Keeping the promise to the elder sister, Zhao started her charity work in 2008.

School of hard knocks

Zhao initially worked with other charity organizations before launching the Chenguang Baby Home in 2010.

"Most organizations don't want to take on children with cerebral palsy because it takes too much investment," said Zhao, explaining how she has encountered many problems over the past three years.

"Because most children [at Chenguang Baby Home] have cerebral palsy and are young, I often need to clean up feces and vomit around the house," Zhao added.

"I also need to take them to receive treatment, often waiting an hour each time just to register at the hospital."

For Zhao, each September when school starts is one of the hardest times because most schools do not accept enrollments of disabled children. For those lucky enough to attend school, Zhao worries about them being bullied.

"When one of the girls I care for went to the primary school last year, she cried every day. I later found out that all her classmates called her names and bullied her, which made me so angry," Zhao recalled.

Chenguang Baby Home requires more than 30,000 yuan ($4,877) to cover basic monthly expenses, with most funding coming from donations by Zhao's friends and money she makes from her beauty parlor.

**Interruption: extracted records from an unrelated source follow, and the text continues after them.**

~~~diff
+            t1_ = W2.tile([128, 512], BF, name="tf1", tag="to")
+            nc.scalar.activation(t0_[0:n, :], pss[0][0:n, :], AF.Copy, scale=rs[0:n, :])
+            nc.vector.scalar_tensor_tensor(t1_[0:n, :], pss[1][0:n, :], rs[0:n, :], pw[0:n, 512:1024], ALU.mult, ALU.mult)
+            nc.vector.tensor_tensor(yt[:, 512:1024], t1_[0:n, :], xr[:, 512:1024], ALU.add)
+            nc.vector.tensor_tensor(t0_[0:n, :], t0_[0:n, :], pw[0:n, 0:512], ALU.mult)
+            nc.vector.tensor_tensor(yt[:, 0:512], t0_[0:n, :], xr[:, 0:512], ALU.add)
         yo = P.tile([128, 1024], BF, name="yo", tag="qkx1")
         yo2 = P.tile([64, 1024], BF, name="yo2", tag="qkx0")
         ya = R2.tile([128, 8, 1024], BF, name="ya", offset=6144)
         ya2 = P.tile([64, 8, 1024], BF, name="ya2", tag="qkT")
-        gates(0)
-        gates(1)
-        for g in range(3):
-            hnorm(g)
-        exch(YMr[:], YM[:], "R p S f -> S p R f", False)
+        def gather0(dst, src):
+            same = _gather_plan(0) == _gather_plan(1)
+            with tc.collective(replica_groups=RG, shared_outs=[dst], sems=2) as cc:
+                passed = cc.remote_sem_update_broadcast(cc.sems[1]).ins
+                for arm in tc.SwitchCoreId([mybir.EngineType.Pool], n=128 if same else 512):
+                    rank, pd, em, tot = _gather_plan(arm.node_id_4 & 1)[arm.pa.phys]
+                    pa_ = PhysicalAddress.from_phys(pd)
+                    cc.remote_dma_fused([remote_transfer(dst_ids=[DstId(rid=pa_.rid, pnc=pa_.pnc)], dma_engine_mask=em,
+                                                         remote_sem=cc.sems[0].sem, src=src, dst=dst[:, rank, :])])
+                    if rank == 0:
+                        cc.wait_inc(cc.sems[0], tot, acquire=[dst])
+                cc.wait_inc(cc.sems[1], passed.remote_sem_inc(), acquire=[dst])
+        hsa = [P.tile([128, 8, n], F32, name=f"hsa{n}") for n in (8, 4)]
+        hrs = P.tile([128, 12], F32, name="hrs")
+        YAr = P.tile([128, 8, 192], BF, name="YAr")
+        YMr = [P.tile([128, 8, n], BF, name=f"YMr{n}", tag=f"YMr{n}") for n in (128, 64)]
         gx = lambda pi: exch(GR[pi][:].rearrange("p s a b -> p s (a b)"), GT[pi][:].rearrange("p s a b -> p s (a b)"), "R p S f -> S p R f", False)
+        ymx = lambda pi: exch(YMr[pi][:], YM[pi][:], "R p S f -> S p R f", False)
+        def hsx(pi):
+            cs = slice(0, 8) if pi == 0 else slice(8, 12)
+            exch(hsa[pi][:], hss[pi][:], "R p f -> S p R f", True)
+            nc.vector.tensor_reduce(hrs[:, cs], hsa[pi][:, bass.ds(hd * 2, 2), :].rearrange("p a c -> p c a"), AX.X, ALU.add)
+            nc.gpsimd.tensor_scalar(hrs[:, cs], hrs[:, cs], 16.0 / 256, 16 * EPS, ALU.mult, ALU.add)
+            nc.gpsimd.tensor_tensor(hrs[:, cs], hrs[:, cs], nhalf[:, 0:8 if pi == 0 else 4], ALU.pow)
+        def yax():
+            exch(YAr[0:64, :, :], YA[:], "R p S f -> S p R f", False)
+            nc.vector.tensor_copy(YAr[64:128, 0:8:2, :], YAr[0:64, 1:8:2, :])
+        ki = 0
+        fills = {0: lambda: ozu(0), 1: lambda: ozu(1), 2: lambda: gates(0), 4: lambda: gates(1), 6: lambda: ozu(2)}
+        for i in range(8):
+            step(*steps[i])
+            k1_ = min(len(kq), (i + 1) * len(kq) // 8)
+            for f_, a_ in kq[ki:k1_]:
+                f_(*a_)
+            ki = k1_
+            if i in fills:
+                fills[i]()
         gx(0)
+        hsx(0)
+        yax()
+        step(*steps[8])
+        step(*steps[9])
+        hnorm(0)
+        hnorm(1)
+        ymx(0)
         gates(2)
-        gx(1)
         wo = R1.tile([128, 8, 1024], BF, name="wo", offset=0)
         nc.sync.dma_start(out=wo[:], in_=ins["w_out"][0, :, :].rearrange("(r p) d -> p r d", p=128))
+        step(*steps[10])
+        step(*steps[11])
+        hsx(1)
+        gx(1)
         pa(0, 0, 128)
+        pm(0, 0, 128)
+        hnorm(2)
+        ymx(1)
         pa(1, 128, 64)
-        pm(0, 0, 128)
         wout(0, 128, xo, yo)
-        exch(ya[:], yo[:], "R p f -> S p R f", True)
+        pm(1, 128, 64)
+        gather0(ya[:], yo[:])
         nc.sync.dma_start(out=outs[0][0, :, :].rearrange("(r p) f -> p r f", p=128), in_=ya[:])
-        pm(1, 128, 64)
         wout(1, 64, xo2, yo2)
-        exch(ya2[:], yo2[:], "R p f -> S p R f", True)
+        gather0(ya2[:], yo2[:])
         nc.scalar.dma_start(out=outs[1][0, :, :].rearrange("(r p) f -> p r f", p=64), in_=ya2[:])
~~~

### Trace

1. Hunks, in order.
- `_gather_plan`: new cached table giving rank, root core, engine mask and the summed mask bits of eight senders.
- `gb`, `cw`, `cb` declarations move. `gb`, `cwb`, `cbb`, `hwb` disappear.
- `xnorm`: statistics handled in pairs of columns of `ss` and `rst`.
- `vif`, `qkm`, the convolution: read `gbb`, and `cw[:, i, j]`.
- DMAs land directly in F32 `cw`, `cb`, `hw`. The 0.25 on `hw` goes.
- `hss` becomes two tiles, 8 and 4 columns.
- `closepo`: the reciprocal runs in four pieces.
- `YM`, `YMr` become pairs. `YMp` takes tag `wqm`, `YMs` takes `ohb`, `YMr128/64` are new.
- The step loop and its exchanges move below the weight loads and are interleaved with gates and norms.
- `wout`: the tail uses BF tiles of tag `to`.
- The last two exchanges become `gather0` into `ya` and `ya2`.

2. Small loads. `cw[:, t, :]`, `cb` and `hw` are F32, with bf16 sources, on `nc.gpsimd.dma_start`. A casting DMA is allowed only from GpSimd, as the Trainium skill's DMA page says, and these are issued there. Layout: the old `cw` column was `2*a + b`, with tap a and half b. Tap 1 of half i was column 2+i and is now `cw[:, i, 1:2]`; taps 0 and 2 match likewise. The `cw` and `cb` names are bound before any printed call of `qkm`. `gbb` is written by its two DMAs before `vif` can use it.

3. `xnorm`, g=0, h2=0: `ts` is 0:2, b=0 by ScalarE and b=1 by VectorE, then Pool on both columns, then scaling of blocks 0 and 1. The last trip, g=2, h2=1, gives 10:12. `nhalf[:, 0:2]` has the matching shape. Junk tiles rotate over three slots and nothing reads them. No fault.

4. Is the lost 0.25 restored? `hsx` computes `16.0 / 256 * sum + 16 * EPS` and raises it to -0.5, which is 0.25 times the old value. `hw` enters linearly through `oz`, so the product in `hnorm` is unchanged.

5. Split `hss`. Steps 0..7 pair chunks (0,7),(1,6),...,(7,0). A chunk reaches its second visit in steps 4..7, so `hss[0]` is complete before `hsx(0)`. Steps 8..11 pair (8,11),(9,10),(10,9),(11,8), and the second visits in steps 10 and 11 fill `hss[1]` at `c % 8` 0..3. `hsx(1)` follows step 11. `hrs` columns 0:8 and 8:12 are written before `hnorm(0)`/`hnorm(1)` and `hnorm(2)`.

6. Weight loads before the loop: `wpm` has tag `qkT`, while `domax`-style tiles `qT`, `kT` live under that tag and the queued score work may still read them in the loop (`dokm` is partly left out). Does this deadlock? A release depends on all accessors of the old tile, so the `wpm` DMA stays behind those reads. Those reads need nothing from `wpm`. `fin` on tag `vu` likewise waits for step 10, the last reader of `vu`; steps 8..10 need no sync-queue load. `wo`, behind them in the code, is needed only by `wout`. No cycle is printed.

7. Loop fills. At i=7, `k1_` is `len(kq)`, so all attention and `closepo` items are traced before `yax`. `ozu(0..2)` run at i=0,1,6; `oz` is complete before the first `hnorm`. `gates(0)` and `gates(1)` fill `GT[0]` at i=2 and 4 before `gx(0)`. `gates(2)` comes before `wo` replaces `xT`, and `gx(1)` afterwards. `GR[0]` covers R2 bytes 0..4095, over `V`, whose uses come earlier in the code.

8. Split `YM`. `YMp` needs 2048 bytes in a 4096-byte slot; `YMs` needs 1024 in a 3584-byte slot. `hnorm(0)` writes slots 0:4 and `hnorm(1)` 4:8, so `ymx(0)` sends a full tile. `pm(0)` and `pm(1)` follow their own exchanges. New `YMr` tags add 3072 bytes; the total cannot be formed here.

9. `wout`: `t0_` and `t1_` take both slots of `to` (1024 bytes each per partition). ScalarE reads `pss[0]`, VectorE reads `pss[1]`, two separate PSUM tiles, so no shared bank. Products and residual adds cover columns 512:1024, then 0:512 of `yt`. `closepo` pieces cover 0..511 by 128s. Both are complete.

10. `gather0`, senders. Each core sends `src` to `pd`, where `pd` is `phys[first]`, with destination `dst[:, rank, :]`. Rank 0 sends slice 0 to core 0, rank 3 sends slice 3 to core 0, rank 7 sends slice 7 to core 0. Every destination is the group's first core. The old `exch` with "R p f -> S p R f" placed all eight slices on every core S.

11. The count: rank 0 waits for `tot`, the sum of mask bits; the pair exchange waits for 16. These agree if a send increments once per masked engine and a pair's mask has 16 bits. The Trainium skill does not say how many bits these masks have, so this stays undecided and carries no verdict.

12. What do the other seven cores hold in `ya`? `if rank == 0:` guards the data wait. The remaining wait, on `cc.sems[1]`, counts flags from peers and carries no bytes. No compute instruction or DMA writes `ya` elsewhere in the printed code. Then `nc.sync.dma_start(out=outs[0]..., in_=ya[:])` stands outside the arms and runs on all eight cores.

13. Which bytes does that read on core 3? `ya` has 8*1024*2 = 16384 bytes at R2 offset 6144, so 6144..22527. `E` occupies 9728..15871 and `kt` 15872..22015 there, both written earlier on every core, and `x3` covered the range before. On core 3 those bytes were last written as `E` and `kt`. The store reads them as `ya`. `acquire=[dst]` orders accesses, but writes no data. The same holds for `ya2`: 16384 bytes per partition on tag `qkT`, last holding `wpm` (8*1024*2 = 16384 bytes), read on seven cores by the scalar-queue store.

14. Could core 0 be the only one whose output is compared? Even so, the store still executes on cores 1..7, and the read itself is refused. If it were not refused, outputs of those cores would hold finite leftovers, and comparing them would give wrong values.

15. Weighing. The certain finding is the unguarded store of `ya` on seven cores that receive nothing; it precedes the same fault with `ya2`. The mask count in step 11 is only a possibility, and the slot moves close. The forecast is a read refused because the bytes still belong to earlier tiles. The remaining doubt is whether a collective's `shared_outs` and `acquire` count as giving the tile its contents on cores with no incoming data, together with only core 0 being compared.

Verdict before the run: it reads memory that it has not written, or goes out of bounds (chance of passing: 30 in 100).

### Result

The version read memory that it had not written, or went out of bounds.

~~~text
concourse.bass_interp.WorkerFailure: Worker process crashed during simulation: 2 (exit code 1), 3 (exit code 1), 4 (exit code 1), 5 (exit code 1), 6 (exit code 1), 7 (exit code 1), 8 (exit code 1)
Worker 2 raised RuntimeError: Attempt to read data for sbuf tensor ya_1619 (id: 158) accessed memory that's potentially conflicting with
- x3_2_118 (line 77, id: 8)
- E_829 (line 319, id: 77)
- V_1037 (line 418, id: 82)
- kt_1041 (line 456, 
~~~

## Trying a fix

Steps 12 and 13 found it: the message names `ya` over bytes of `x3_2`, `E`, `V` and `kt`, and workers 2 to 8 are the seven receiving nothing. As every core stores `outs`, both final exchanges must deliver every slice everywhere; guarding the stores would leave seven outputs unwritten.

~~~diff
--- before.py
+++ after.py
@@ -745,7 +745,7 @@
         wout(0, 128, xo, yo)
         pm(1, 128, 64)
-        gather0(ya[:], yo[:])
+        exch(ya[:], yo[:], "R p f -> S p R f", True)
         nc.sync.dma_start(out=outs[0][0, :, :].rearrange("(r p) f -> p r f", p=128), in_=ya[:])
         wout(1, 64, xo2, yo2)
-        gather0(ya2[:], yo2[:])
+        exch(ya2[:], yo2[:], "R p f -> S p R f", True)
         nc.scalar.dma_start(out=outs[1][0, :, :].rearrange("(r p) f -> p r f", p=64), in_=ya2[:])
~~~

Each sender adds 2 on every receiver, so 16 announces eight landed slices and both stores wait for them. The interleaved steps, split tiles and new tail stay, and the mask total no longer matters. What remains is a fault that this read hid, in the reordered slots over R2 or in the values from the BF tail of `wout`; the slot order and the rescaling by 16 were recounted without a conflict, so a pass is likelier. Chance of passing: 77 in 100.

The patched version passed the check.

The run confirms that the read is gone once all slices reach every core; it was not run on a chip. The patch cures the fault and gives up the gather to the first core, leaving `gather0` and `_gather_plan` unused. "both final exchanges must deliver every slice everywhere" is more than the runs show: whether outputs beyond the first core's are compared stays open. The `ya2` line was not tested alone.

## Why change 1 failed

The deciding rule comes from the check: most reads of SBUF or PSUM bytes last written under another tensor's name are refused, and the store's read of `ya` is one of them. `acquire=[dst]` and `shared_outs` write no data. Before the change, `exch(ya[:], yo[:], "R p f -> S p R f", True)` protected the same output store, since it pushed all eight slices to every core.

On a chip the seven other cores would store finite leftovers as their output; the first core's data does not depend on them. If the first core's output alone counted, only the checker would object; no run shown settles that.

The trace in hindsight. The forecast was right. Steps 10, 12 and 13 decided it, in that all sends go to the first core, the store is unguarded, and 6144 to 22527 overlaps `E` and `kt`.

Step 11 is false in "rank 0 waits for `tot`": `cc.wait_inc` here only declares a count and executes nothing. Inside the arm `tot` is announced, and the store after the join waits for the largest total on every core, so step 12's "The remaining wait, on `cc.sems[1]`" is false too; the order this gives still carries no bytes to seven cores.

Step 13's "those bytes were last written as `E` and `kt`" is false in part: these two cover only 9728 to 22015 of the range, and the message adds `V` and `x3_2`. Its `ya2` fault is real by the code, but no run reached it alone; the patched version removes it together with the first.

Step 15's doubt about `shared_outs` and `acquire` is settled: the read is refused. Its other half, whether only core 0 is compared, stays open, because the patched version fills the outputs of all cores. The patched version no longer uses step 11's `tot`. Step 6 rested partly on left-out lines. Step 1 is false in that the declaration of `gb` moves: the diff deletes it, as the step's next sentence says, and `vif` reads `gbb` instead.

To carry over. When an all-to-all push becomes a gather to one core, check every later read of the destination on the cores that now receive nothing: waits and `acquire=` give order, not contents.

"Besides daily expenses, medical costs are very high. For instance, I spent more than 100,000 yuan in treating a 4-year-old girl battling the last stage of an aggressive form of retina cancer," said Zhao.

Uncertain future

Zhao worries about whether she will find a new house to move to after the current one is demolished.

"It's hard. I've been to many places, but I can't find a suitable one. Houses I have seen are either too squalid or too expensive to rent," Zhao told Metropolitan.

If a new site for the Chenguang Baby Home isn't found by October, children might end up wandering the street, noted Zhao.

Because she has had difficulty finding a full-time carer to look after the children, Zhao's 67-year-old mother and her younger sister's family all volunteer to help her.

"Since I've been here, I have suffered appendicitis twice. But I think my daughter is doing a good thing, so I want to help her," said Zhao's mother.

Although operating costs are high, Zhao does not want to embark on a large-scale fundraising campaign. Aware that public trust in charities is already low due to a series of scandals, she worries her baby home could suffer from the backlash.

"My [fundraising] ability is limited. I want to provide good quality care for the children," said Zhao.

Zhao hopes her charity's children can one day be adopted, but knows for many such a fate is unlikely. "It's hard for people to adopt disabled children, so I'm prepared to take care of them for the rest of my life," she said.